The gamma parameter (Pybus&Harvey) is a useful statistic to assess the presence of exinction or a slow down of speciation in a clade. For a homogeneous speciation process in the absence of extinction, gamma should be zero. If extinction is present, the internal nodes are closer to recent time than expected, resulting in gamma>0. A negative lambda would indicate that many nodes are closer to the root, pointing towards a slow down of speciation.

Let’s begin with a simple example, again guaranteeing a minimum number of species for a fixed time interval.

```
#simulate tree with at least 50 tips
x <- 1
while(x<50){phy <- pbtree(b=0.7, d=0, t=12); x <- Ntip(phy)}
#ltt() function provides gamma-estimate
div <- ltt(phy)
```

`div$gamma #gamma estimate`

`## [1] 0.3226966`

`div$p #2-tailed p-value`

`## [1] 0.746925`

Given that extinction is set to zero, one would expect a gamma of zero, as well. Is that the case? Well, we are dealing with a stochastic process so we should probably repeat this a few times.

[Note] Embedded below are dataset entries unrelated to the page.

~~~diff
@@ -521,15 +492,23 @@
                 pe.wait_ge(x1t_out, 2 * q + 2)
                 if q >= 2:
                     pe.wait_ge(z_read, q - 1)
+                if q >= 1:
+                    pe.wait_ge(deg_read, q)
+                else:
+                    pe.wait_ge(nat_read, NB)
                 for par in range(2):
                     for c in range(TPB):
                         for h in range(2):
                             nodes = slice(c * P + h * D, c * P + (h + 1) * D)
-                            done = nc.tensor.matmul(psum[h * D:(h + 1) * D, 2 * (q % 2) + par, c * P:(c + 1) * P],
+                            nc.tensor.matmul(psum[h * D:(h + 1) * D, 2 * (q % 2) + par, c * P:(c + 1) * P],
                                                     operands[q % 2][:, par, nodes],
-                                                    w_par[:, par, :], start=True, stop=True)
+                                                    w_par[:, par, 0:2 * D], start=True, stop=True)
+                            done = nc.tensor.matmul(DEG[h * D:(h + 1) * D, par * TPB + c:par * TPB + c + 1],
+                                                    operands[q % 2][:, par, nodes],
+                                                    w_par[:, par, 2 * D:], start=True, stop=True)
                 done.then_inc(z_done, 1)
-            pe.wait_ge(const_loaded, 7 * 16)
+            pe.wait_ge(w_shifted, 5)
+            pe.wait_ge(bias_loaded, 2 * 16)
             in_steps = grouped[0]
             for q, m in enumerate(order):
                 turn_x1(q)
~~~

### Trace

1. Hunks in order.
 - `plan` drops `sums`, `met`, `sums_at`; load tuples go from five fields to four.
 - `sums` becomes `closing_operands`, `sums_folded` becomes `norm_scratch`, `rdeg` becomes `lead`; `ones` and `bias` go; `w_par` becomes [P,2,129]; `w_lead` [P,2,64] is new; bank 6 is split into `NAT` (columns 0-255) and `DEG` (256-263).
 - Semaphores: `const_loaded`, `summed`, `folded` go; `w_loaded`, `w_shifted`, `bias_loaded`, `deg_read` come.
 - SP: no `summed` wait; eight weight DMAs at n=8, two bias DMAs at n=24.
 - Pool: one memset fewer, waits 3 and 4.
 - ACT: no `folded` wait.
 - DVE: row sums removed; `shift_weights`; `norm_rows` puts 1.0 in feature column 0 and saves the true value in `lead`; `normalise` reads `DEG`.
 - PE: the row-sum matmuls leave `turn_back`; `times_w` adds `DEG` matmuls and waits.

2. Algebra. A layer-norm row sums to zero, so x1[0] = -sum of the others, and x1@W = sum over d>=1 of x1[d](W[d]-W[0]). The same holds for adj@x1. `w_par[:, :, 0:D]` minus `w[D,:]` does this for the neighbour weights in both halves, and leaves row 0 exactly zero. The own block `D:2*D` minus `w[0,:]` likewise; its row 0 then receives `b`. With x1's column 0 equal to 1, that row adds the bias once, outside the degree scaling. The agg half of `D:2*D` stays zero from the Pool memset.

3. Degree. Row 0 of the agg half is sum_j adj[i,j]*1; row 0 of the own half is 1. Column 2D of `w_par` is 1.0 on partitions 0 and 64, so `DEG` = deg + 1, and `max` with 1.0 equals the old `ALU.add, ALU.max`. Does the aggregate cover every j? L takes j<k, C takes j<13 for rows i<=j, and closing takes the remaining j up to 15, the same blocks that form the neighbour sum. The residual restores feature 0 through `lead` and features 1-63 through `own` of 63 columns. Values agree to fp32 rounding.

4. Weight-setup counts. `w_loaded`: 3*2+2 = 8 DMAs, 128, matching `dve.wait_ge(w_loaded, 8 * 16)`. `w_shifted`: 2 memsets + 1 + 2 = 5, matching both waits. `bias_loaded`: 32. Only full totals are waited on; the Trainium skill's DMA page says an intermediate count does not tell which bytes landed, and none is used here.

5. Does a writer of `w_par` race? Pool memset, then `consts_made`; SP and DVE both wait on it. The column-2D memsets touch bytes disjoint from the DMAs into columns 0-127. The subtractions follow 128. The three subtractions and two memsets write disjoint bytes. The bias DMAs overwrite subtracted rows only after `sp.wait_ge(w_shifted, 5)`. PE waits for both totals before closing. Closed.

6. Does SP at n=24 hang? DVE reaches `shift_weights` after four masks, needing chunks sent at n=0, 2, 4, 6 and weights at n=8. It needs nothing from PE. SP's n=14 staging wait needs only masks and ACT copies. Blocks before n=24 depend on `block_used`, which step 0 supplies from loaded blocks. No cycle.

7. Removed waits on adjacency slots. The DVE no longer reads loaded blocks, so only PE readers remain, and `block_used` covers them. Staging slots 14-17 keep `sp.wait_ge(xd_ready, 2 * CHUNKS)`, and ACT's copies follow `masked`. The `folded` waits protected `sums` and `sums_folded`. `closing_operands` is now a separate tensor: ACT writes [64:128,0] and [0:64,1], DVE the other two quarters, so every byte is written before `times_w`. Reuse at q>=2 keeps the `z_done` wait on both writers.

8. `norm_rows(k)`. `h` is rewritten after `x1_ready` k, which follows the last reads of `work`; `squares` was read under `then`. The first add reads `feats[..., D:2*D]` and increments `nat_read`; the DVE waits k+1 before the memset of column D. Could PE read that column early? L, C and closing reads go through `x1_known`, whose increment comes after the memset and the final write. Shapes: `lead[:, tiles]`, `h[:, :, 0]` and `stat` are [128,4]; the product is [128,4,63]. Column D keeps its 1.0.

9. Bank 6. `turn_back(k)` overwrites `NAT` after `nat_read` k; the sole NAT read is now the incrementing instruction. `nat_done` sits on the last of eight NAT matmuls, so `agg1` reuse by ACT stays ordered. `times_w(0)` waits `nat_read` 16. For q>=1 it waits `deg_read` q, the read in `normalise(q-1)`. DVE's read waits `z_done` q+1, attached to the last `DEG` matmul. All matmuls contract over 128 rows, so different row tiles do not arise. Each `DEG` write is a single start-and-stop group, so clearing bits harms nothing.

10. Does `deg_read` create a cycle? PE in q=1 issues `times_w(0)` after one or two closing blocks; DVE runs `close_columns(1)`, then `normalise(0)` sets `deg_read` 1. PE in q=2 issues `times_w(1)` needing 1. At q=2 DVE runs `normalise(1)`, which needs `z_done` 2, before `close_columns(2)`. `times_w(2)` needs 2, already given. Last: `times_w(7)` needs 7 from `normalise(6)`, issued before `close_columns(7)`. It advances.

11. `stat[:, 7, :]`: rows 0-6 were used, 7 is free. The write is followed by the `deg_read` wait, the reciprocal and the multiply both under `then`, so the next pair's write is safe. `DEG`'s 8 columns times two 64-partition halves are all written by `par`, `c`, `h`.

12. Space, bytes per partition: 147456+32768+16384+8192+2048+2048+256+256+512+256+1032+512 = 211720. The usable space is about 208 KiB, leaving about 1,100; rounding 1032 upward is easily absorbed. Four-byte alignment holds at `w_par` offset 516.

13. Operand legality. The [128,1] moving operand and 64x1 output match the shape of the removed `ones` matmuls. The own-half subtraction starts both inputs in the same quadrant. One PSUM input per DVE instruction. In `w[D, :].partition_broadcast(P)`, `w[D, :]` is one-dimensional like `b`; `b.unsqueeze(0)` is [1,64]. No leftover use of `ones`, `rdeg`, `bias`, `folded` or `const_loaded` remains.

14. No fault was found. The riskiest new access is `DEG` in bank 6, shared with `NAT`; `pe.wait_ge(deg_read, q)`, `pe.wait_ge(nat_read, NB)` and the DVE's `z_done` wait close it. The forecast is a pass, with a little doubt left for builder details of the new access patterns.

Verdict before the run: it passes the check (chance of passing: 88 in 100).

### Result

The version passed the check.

*Write a script that calculates the gamma statistic for
100 simulated trees (b: fixed at a value of choice, d: fixed at
zero), and summarize the gamma statistic as a histogram (or
boxplot). PLease also plot the p-values of these gamma estimates.*

After that, let’s look at simulated trees that have some extinction. How does that affect estimates of gamma? Let’s simulate a tree with extinction, drop all extinct tips and compare parameter estimates. Similar to above, we want to keep a fixed timestop butn have a minimum number of tips in the simulated tree.

```
#simulate tree with at least 100 tips, drop extinct lineages
x <- 1
while(x<100){phy.all <- pbtree(b=0.8, d=0.5, t=12); x <- Ntip(phy.all)}
phy.extant <- drop.tip(phy.all, getExtinct(phy.all))
#define plotting area
par(mfrow=c(2,2), mar=c(4,5,1,5))
#plot for illustrative purposes
plot(phy.all, show.tip.label=FALSE)
plot(phy.extant, show.tip.label=FALSE)
div.all <- ltt(phy.all, plot=TRUE, col="blue")
div.extant <- ltt(phy.extant, plot=TRUE, col="blue")
```

```
#extract gamma estimates for tree with all lineages
div.all$gamma
```

`## [1] -1.494359`

`div.all$p`

`## [1] 0.1350818`

```
#extract gamma estimates for tree with only extant lineages
div.extant$gamma
```

`## [1] 2.434159`

`div.extant$p`

`## [1] 0.01492644`

*What do these results tell you? Shouldn’t we better loop
this over a set of trees? Yes, we should. You don’t need to plot
the trees or LTTs, we are just interested in the gamma estimates.*

Alright, after all these simulations (and a better understanding of the potential pitfalls we may be encountering), I think it’s time to deal with some real data. I will provide you with a variety of different phylogenies. Pick one, generate a LTT plot, calculate net diversification rate, extinction fraction, and gamma statistic. Let’s do this as a homework assignment.